These have a selector electromagnet with an inductance of about 5.5H and resistance of 220 ohms. To pull this in takes about 120V at 60mA for about 2ms to overcome the inductance, after which about 12V is enough to sustain.

So the circuit charges up a 2uf capacitor to 120V while the data signal is 0, and when the data signal goes from 0 to 1, dumps the cap into the output. The cap must be charged in less than 22ms (that's one bit time at 45 baud). The whole thing runs from a USB port, so only 500mA at 4.8V is available.

The design is standard; there's a transformer (Coilcraft FA2469-AL) connected to ground through a MOSFET, which is being driven by a 50% duty cycle square wave at about 100KHz. On the output side, there's a diode, so the voltage in the caps ratchets up, much like a photoflash power supply.

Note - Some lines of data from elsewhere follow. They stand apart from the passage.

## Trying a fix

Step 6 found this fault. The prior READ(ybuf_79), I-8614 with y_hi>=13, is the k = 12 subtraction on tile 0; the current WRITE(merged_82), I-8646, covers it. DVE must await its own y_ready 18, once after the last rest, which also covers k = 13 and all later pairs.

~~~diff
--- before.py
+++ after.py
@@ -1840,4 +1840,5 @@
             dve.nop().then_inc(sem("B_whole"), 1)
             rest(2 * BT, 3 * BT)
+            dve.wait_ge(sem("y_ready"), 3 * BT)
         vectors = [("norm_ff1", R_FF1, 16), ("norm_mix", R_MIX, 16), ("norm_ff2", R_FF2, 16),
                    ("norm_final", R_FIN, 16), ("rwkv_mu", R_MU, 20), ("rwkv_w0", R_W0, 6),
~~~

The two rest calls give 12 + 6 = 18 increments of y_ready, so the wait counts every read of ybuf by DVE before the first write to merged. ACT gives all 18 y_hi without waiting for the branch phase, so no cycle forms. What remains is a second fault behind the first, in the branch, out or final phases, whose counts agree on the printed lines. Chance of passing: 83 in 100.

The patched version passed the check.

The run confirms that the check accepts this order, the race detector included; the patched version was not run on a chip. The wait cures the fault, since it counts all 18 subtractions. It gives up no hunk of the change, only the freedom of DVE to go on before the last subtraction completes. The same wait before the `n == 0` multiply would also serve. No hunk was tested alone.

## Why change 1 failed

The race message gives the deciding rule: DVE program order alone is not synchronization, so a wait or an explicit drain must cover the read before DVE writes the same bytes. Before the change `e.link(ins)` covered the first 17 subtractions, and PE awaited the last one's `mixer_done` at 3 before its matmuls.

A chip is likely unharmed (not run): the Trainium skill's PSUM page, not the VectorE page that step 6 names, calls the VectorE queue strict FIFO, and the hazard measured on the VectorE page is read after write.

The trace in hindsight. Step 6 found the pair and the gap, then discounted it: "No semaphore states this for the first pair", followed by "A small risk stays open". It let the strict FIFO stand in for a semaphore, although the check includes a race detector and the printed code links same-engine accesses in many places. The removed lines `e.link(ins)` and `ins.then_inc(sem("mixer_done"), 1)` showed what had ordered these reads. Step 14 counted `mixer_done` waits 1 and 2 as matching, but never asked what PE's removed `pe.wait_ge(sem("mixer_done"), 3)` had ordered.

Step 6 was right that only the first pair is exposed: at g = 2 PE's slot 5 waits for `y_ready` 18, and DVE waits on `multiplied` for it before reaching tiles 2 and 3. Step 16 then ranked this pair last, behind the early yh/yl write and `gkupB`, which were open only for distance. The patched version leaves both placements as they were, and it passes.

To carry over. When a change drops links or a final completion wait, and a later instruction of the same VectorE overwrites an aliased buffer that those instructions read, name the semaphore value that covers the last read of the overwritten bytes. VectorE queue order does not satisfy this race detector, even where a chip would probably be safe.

All this works, but it takes about 40-50ms to charge the cap to 120V, instead of the 20ms or so that LTSpice predicts. I need more output, and can't figure out how to get it, or why the sim is so far off.

Things I've tried:

- On the real PC board, shorting out all that spike filtering and resistance on the high side of the transformer primary. (That's there to protect the USB port of the computer driving this.) That increases the output by about 20-30%.

- Increasing the MOSFET gate drive. No effect.

- In simulation, changing the switching frequency over a factor of 2 above and below 100KHz doesn't do much.

This is my first switcher, so I don't really know what I'm doing. But clearly I'm doing something wrong.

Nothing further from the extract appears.